U.S. Promises A Reduction of American Forces If North Korea Denuclearizes

kpride, Oct. 24, 2014, 11:29 a.m.

United States Secretary of State John Kerry recently announced that America would be willing to reduce the number of troops on the Korean Peninsula if North Korea denuclearizes.  Speaking in Berlin, Kerry told reporters, "We've said from day one that if North Korea wants to rejoin the community of nations, it knows how to do it. It can come to the talks prepared to discuss denuclearization." 

"The United States is fully prepared -- if they do that and begin that process, we are prepared to begin the process of reducing the need for American force and presence in the region because the threat itself would then be reduced," he added.
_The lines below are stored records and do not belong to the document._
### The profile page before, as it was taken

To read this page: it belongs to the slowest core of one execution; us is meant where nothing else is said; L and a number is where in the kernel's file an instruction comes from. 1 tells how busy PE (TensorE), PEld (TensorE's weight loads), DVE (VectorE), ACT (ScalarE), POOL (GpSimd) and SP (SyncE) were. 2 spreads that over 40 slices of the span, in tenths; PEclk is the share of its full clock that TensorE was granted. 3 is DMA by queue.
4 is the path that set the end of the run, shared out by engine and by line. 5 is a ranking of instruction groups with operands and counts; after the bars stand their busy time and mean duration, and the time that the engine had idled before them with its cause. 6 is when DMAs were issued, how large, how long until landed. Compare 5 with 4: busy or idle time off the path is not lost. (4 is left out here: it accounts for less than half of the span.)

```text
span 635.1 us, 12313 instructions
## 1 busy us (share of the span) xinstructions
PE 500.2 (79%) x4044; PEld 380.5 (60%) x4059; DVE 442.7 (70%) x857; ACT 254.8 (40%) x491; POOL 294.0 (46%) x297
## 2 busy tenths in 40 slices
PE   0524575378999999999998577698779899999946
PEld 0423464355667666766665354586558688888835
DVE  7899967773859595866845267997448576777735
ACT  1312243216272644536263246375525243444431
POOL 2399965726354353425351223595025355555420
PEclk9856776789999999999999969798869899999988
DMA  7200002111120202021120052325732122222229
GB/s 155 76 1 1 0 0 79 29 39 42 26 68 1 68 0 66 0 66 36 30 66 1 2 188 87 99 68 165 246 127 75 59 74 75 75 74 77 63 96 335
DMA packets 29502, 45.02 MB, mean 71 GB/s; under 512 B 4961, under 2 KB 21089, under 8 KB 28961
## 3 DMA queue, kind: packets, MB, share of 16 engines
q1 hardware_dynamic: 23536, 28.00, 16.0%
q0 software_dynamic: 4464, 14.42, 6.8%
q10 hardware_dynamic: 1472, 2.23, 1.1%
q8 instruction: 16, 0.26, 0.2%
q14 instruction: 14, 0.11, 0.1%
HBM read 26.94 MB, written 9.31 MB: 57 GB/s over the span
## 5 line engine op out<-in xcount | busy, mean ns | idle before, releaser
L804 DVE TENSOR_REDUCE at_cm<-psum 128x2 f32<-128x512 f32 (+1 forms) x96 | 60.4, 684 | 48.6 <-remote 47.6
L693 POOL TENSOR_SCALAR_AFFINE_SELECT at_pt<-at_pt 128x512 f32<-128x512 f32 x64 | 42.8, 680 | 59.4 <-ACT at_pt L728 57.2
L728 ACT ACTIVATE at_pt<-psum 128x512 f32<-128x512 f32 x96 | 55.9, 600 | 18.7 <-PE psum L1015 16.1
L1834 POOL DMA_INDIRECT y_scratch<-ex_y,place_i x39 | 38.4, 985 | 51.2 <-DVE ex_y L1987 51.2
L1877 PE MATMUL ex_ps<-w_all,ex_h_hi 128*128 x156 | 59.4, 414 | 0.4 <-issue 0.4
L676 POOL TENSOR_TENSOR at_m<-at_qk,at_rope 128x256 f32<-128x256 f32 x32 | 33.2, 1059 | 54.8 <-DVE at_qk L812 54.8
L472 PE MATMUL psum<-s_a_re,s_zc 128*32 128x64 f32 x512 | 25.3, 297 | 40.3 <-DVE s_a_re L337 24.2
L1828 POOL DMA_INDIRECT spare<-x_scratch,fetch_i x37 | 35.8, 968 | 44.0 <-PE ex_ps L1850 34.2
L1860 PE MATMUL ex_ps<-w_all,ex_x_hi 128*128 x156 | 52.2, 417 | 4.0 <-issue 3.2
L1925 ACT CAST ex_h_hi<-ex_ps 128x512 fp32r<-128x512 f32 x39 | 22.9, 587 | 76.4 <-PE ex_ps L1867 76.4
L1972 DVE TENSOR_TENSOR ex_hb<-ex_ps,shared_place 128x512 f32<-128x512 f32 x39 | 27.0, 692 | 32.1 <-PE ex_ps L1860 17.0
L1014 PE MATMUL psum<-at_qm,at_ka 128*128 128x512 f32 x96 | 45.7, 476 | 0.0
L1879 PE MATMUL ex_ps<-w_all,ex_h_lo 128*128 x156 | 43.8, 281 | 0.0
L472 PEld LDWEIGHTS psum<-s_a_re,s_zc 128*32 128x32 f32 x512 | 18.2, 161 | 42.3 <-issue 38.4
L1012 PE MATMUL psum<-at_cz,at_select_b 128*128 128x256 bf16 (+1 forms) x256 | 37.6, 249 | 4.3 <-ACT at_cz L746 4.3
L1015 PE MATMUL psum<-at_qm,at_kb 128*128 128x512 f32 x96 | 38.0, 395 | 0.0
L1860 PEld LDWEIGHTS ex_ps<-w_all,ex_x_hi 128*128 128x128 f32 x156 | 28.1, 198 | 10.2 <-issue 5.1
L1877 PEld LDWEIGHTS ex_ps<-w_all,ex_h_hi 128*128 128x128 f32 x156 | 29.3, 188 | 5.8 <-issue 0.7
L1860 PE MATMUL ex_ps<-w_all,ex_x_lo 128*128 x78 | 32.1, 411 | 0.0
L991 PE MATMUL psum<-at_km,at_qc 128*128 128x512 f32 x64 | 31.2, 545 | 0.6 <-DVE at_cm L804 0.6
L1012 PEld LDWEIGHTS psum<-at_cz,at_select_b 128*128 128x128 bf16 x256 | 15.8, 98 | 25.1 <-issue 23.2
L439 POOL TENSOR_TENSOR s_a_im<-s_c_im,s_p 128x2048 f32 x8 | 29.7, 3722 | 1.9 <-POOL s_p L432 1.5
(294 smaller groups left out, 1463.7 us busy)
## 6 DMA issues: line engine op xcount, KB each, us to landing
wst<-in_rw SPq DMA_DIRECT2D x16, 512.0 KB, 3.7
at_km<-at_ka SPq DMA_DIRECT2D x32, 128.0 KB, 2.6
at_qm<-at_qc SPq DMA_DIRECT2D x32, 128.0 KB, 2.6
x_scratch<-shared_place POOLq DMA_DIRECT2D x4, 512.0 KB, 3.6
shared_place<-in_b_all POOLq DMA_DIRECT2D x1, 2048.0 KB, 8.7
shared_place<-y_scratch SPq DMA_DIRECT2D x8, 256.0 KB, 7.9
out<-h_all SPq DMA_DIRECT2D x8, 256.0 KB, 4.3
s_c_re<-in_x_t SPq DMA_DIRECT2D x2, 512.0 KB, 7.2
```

There is speculation about secret talks between Washington and Pyongyang, especially given the abrupt release of Jeffrey Fowle, one of three Americans detained in the North.  Foreign Ministry spokesman Roh Kwang-il here struggled to downplay the issue. Roh said Kerry "made the remarks to urge the North to implement denuclearization in a substantive way. As far as I know there is no discussion at present about whether to cut the size of the USFK or maintain its current size." 

He added that the two countries agreed in 2008 to maintain the size of the USFK at the current level of 28,500 troops. "And this has been reaffirmed continuously through the annual Seoul-Washington Security Consultative Meeting."   Roh ventured that Kerry "may have meant that this is an issue that can be discussed when the North is denuclearized." 

On a visit to Washington, Foreign Minister Yun Byung-se tried a similar line. "The reduction of the USFK will be discussed in the distant future when the denuclearization is realized," he said.  "Despite Pyongyang's release of Fowle, it's too soon to conclude that there's been a sea change in the attitude of the North. And U.S. officials also maintain that there's no change in the U.S. policy," he claimed. 

Washington also tried to play down Kerry's remarks. State Department deputy spokeswoman Marie Harf said, "He was restating our long-standing policy that we are focused on denuclearization of the peninsula, and obviously... over the long term, this is part of the discussion... But he was not, in any way, going beyond what we've said for a very long time about what has the potential to happen here."